The starter / generator according to claim 1, wherein the generator is mounted by fastening means engaging from the opposite side of the engine. 3. A rotor connected to a crankshaft of an engine.
And a brushless starter / generator having a stator, comprising a pulser sensor for ignition trigger and a rotor angle sensor housed in a common sensor case on the stator and arranged close to each other.
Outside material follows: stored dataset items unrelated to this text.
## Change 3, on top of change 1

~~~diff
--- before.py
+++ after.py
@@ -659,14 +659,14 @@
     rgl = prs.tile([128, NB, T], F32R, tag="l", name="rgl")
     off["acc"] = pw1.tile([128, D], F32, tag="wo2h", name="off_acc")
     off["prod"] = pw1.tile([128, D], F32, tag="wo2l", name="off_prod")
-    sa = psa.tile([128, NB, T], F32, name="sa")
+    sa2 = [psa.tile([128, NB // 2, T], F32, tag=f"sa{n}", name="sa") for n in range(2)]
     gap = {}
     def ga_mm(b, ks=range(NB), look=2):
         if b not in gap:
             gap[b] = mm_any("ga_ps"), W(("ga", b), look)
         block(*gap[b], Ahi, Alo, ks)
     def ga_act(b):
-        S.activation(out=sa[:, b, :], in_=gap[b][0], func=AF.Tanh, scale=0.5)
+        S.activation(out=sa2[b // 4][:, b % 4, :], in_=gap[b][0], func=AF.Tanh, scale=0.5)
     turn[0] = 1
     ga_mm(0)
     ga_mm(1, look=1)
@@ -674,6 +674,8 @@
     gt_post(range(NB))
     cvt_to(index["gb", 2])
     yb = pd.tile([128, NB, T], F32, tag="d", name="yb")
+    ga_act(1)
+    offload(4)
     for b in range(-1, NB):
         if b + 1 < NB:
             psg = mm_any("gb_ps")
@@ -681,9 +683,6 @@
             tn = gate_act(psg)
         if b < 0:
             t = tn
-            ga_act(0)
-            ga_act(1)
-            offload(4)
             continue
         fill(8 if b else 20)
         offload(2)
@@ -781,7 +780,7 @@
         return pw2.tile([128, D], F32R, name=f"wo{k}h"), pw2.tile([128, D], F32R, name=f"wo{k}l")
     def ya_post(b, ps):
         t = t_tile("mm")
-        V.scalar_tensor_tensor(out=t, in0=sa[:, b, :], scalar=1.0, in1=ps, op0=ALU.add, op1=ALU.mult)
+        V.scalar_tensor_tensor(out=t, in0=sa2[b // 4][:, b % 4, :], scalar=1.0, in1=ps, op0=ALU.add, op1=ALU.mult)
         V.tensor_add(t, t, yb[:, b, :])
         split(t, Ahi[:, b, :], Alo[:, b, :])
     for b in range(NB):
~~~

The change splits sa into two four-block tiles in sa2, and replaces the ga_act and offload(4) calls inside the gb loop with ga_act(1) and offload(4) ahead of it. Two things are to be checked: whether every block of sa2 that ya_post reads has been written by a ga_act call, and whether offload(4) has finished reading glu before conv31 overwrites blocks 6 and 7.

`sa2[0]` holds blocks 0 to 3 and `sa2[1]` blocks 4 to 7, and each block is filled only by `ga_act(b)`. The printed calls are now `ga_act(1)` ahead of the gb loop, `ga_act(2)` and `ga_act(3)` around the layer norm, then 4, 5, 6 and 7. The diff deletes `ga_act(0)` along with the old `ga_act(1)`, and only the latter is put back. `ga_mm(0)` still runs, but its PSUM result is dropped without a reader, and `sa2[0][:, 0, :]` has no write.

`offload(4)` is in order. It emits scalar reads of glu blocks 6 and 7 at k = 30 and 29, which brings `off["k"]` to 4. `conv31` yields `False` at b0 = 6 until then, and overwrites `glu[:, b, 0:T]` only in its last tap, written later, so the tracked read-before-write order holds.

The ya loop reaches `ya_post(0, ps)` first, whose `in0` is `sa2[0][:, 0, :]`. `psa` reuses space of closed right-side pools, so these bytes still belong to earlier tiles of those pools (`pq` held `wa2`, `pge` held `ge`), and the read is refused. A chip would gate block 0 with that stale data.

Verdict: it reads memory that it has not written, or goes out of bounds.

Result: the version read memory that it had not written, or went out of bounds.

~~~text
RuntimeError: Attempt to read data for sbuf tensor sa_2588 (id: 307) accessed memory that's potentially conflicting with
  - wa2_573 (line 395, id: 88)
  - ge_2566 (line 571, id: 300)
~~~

Starter dual-purpose generator. 4. The starter / generator according to claim 3, wherein in the crankshaft direction, the pulsar sensor is arranged closer to the engine, and the rotor angle sensor is arranged closer to the end of the crankshaft. 5. The generator according to claim 3, wherein the pulser sensor and the rotor angle sensor are arranged at regular intervals in the rotation direction of the crankshaft. 6. The rotor angle sensor includes a plurality of elements arranged in a row in the crankshaft rotation direction, and the pulsar sensor is located within a width of the rotor angle sensor including the plurality of elements within the crankshaft rotation direction width. The generator combined with a starter according to claim 3 or 4, wherein the generator is arranged. 7. The magnet insertion hole, wherein the rotor has a substantially cylindrical rotor yoke having an inner peripheral surface along an outer periphery of the stator, and a plurality of magnet insertion holes are arranged in a circumferential direction of the rotor yoke. The starter / generator according to claim 3, wherein a permanent magnet is inserted into the rotor yoke with a partial gap provided between the rotor yokes.